### Exercise instructions
Across the listing below, count the lines with "becomes" in them. Write nothing but the number.

### Exercise inputs

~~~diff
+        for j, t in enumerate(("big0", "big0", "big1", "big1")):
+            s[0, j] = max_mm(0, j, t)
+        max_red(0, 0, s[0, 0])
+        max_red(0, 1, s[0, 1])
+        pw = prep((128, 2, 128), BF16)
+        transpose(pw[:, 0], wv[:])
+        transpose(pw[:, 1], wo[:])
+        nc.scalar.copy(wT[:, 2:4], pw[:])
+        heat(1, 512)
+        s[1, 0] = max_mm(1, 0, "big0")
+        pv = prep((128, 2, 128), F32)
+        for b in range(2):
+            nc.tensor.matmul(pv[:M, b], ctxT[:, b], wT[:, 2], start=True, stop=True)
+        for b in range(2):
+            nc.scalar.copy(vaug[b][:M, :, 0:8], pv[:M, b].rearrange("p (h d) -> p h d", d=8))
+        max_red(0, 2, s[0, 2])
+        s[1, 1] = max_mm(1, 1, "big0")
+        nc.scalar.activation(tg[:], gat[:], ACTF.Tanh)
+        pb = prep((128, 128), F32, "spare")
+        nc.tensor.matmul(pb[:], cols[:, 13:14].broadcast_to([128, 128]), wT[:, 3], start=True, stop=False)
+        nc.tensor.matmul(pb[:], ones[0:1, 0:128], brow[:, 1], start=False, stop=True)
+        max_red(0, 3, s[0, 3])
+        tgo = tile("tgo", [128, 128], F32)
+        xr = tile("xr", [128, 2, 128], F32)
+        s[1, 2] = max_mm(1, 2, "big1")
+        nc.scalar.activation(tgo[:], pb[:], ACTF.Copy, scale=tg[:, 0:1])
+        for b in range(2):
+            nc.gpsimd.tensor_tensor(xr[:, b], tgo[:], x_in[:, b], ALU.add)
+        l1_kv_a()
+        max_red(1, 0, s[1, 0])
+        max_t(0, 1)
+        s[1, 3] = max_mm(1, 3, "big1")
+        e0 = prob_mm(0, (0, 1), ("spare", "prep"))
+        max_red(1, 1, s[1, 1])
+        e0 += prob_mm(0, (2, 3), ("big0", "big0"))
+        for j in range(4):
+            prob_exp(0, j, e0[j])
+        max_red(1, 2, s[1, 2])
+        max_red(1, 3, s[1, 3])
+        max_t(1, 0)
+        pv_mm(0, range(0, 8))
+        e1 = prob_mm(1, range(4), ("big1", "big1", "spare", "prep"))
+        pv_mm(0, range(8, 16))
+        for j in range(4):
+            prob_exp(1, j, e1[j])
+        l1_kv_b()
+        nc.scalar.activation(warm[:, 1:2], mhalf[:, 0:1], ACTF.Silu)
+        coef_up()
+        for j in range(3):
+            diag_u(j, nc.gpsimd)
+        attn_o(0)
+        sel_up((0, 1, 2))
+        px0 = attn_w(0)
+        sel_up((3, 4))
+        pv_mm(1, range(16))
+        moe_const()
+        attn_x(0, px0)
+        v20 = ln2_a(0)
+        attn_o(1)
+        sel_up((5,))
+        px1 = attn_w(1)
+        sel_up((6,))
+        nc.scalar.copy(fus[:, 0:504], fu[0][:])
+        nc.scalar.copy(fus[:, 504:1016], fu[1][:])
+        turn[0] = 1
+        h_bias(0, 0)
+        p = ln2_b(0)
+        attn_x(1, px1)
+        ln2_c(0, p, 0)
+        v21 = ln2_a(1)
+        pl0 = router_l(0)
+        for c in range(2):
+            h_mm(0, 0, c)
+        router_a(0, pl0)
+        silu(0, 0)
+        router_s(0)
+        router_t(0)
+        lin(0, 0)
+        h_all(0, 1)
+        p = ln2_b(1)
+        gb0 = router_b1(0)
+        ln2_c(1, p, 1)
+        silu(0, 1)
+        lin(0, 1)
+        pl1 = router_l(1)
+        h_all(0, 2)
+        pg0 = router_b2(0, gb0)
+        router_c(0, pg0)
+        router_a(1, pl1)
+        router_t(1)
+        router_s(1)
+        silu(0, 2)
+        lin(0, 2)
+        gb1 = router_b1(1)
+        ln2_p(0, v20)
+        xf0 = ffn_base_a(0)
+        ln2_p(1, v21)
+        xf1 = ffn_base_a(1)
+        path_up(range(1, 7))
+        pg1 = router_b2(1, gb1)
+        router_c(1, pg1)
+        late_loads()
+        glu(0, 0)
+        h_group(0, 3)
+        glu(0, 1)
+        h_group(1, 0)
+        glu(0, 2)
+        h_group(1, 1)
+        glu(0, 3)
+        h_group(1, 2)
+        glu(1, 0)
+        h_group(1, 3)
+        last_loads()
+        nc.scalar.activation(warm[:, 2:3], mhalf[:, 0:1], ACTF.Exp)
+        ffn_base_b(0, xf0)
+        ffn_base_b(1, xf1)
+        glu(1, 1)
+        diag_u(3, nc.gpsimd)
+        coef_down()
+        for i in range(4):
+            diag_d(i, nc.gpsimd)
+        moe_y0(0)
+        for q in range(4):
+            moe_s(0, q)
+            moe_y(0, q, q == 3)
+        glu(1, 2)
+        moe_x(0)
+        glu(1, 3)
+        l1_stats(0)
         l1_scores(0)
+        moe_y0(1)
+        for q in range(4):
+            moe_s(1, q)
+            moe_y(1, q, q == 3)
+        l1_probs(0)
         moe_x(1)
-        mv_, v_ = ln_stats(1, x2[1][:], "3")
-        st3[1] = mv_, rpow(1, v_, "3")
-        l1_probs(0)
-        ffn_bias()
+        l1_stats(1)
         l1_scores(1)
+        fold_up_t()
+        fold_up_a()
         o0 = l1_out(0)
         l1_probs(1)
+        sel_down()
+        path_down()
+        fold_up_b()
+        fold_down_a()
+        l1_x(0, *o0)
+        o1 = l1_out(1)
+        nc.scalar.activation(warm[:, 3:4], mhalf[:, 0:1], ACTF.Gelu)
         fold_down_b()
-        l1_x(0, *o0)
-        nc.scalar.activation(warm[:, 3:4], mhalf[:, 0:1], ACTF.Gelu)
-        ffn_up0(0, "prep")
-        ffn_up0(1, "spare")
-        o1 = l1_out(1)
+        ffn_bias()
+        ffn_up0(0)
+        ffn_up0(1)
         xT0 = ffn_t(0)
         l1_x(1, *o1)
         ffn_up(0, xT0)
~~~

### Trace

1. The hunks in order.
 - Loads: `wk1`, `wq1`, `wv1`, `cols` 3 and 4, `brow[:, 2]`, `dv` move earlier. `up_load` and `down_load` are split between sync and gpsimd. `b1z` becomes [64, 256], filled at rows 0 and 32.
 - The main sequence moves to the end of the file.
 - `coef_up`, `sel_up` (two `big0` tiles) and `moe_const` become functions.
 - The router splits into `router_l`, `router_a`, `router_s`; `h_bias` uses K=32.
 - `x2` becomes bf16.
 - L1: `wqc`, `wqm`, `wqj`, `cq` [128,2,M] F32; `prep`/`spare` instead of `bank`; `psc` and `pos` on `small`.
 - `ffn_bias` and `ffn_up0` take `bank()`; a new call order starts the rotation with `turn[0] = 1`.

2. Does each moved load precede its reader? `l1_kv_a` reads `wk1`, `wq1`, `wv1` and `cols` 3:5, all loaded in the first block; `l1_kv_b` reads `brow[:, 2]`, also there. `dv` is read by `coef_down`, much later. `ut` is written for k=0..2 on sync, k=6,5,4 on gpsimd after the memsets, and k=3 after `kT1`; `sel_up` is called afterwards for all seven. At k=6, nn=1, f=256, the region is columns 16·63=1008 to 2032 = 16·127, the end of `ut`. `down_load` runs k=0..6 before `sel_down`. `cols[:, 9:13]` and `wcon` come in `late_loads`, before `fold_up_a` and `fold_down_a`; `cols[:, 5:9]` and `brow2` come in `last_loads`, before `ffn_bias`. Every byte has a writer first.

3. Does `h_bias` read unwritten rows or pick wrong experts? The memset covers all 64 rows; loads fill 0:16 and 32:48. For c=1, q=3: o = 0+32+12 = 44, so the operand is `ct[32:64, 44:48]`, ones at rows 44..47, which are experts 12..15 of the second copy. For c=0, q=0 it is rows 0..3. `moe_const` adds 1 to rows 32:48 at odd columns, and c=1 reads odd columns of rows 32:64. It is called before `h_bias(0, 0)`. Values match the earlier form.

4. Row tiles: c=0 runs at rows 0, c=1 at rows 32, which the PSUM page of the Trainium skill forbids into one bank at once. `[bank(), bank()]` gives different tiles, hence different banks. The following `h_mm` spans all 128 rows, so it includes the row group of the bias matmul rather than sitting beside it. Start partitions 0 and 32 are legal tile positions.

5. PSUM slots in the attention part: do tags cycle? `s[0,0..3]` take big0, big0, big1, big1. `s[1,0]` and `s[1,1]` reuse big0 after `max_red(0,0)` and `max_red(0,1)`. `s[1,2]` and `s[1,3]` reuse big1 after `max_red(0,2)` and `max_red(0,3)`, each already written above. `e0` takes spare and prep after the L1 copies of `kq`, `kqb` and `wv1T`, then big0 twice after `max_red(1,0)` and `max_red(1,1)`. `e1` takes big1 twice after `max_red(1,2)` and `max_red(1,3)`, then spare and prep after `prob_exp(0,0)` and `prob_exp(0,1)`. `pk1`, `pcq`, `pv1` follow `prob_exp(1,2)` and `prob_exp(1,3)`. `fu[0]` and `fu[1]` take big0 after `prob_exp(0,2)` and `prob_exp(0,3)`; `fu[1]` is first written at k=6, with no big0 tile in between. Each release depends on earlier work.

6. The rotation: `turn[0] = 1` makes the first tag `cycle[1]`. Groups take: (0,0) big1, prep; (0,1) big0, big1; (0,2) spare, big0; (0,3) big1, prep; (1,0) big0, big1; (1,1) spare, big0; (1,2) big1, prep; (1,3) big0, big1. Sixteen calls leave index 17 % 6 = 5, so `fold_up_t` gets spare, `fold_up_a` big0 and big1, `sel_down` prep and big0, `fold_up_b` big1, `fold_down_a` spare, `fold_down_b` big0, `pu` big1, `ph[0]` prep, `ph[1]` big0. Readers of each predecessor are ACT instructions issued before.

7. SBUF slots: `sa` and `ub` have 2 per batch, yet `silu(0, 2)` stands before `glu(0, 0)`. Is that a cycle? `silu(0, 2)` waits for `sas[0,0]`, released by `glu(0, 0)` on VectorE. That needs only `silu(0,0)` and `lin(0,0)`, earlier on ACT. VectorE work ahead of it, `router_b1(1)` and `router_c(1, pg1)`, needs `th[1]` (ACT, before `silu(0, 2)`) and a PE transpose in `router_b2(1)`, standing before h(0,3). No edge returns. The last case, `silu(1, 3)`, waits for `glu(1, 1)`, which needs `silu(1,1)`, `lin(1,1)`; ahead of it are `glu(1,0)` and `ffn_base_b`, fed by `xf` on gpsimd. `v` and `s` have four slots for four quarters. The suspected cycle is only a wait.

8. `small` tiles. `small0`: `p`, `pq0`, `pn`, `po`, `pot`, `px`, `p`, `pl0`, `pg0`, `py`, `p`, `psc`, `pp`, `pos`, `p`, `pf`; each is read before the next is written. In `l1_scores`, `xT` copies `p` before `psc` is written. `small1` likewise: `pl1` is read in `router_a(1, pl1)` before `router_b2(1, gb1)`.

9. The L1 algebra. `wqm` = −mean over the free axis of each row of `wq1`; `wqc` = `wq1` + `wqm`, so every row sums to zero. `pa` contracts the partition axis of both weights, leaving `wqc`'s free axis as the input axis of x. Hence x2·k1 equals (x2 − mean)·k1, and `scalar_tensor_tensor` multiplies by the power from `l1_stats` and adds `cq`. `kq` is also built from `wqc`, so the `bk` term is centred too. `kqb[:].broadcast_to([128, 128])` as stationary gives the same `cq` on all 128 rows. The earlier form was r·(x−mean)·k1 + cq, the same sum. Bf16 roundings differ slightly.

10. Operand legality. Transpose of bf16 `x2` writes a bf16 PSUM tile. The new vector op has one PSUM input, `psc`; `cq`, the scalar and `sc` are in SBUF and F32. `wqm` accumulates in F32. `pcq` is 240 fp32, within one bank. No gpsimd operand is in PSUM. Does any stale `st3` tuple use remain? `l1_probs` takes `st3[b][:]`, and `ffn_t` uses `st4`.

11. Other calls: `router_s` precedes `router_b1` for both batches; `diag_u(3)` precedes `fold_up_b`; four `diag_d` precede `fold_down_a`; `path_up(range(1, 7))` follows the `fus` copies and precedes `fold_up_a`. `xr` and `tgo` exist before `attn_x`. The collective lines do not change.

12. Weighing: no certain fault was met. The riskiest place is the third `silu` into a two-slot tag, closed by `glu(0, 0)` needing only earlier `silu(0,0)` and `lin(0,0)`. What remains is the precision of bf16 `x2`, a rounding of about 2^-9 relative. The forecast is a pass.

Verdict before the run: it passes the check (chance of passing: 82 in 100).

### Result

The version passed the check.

### Exercise response
2